Es sieht aus wie ein großes Spielzeug – und bringt selbst trainierte Muskeln ins Zittern: Reformer-Pilates fordert mehr, als man denkt. Ich habe die Trendsportart mit 30 zum ersten Mal ausprobiert – und mich gefragt: Ist das wirklich Sport oder nur Hype?
Workout mit Socken-Pflicht
Ohne rutschfeste Socken geht nichts. Auf den Reformer darf nur, wer Grip hat. Das Gerät besteht aus einer beweglichen Liegefläche (Schlitten), Schlaufen für Hände und Füße (Loops), einer Fußleiste (Footbar) und Federn, um den Widerstand zu variieren. Trotz Anfängerkurs bin ich unsicher. Ist das Gerät kompliziert? Wird es anstrengend genug? Oder blamiere ich mich zwischen den durchgestylten Teilnehmern in Scrunch-Leggings und Kirschmustersocken?
Holpriger Start am Reformer
Gleich zu Beginn klemmt die Footbar, die an die Körpergröße angepasst werden muss. Zum Glück bekomme ich sofort Hilfe und war schon etwas weniger von dem monströsen Fitness-Gerät eingeschüchtert. Mein erster Eindruck: kein Folterinstrument, sondern eher ein großes Spielzeug. Man schiebt, zieht, hängt um, verstellt Federn. Die Möglichkeiten sind enorm.

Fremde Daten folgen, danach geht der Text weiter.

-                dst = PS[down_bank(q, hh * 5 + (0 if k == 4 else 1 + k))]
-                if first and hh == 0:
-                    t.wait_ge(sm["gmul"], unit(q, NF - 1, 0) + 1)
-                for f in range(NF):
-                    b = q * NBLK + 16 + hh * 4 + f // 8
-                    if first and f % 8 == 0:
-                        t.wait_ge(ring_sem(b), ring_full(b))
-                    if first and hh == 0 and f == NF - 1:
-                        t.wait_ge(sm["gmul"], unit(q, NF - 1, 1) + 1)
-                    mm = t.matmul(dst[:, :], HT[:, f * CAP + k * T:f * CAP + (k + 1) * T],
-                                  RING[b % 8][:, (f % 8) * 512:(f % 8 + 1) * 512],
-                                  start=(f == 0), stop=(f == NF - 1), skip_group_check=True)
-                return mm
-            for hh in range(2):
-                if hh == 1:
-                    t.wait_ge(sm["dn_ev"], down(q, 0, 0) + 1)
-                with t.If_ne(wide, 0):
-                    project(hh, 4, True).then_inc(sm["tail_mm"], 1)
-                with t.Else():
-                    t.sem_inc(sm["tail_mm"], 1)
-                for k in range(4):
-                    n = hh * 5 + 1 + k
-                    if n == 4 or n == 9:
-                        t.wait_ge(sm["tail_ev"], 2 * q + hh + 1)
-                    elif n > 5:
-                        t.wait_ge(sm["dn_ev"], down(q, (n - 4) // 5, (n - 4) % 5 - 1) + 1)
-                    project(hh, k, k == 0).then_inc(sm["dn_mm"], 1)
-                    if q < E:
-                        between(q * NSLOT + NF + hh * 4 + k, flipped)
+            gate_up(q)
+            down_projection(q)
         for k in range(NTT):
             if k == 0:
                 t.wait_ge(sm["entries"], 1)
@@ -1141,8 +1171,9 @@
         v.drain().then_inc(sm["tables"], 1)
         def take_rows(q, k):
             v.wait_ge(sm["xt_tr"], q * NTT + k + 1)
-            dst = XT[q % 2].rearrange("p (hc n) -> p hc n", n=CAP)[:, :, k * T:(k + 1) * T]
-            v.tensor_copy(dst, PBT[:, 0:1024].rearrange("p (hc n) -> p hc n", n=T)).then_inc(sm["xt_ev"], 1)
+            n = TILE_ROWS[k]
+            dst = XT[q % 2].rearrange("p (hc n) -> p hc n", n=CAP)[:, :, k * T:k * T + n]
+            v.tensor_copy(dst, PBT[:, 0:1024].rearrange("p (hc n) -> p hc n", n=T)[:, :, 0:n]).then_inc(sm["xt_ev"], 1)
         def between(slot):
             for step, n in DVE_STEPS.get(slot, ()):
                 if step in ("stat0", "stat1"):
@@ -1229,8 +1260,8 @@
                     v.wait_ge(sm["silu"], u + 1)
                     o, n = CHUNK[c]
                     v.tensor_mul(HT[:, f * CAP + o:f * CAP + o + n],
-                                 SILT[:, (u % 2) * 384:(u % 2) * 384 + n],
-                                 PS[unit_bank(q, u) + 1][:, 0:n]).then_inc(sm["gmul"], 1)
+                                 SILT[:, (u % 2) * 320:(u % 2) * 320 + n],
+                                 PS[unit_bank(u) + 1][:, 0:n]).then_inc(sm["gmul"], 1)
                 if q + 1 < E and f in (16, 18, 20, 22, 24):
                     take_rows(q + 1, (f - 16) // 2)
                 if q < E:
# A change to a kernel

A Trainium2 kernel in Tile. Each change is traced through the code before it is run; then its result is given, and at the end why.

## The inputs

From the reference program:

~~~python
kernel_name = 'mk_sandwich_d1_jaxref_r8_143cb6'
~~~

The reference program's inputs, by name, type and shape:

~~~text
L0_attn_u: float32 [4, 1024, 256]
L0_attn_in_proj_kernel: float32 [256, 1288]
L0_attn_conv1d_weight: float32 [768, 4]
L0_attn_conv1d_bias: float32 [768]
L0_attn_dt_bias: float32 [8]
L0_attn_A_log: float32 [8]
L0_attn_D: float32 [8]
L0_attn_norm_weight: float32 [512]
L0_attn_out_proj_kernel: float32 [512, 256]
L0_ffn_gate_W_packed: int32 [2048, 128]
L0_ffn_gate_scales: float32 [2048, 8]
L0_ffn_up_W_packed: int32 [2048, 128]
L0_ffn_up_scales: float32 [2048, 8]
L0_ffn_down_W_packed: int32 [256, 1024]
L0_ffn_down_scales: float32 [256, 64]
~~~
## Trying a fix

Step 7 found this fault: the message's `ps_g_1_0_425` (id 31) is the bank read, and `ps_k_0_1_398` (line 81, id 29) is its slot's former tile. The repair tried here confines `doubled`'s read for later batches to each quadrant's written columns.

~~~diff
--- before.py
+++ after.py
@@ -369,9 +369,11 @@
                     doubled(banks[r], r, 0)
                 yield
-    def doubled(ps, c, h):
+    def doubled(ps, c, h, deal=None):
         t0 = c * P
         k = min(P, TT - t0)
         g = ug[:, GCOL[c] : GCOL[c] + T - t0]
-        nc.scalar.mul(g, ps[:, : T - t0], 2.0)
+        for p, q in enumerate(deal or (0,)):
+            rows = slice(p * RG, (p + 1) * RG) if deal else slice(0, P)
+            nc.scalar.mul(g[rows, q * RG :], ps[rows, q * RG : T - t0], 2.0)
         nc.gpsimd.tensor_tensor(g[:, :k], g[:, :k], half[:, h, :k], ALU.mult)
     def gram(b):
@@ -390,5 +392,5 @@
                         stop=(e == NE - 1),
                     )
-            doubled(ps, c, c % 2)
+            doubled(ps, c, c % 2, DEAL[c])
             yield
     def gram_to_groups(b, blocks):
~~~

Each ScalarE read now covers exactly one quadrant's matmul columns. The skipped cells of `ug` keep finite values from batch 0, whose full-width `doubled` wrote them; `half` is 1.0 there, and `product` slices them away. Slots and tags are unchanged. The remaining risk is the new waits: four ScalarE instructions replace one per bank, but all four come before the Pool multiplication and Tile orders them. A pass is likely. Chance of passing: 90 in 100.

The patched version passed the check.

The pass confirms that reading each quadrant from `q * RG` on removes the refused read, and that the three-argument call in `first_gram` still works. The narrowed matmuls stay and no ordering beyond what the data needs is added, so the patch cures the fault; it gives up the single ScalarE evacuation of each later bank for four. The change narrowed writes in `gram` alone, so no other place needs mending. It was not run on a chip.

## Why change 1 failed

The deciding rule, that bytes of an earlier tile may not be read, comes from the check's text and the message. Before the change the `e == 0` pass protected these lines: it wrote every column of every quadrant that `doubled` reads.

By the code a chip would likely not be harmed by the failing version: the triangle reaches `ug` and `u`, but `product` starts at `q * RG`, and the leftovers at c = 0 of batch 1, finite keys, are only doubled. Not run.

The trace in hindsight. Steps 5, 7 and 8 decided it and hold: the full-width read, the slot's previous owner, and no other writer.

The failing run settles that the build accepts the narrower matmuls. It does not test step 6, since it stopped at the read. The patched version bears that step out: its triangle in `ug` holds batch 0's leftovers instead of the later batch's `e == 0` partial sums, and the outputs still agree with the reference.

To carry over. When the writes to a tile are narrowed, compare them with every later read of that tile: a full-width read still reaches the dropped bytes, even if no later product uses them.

Da ist die Fußarbeit – „Footwork“. Auf dem Rücken liegend stellen wir die Füße in verschiedenen Positionen auf die Footbar, unter anderem im „Pilates-V“. Meine Bauchmuskulatur arbeitet fast durchgehend – auch, wenn es von außen ruhig aussieht.
Froschposition, Kreise und Burpees
Mit Schlaufen an den Füßen ziehen wir mit den Beinen Kreise in die Luft. Sogar Burpees sind Teil der Stunde. Eine Box auf dem Schlitten verhindert, dass die Füße wegrutschen. Die Widerstände sind anfängerfreundlich, doch einseitige und pulsierende Bewegungen machen das Training intensiv. Auch die „Pilates-Atmung“ üben wir: tief einatmen, beim Ausatmen eine Kerze auspusten.
Anspruchsvoll, aber nicht hektisch
Am meisten überrascht mich, wie sicher ich mich fühle. Schulterpolster geben Halt, es gibt genaue Ansagen zur Atmung und sogar dazu, wie man sich richtig hinsetzt oder aufsteht. Nach dieser Stunde kann ich sagen: Reformer-Pilates ist fordernd, aber nicht hektisch. Anstrengend, aber mit Zeit zum Durchatmen. Ich hätte es nicht gedacht – aber die Stunde hat mich angefixt!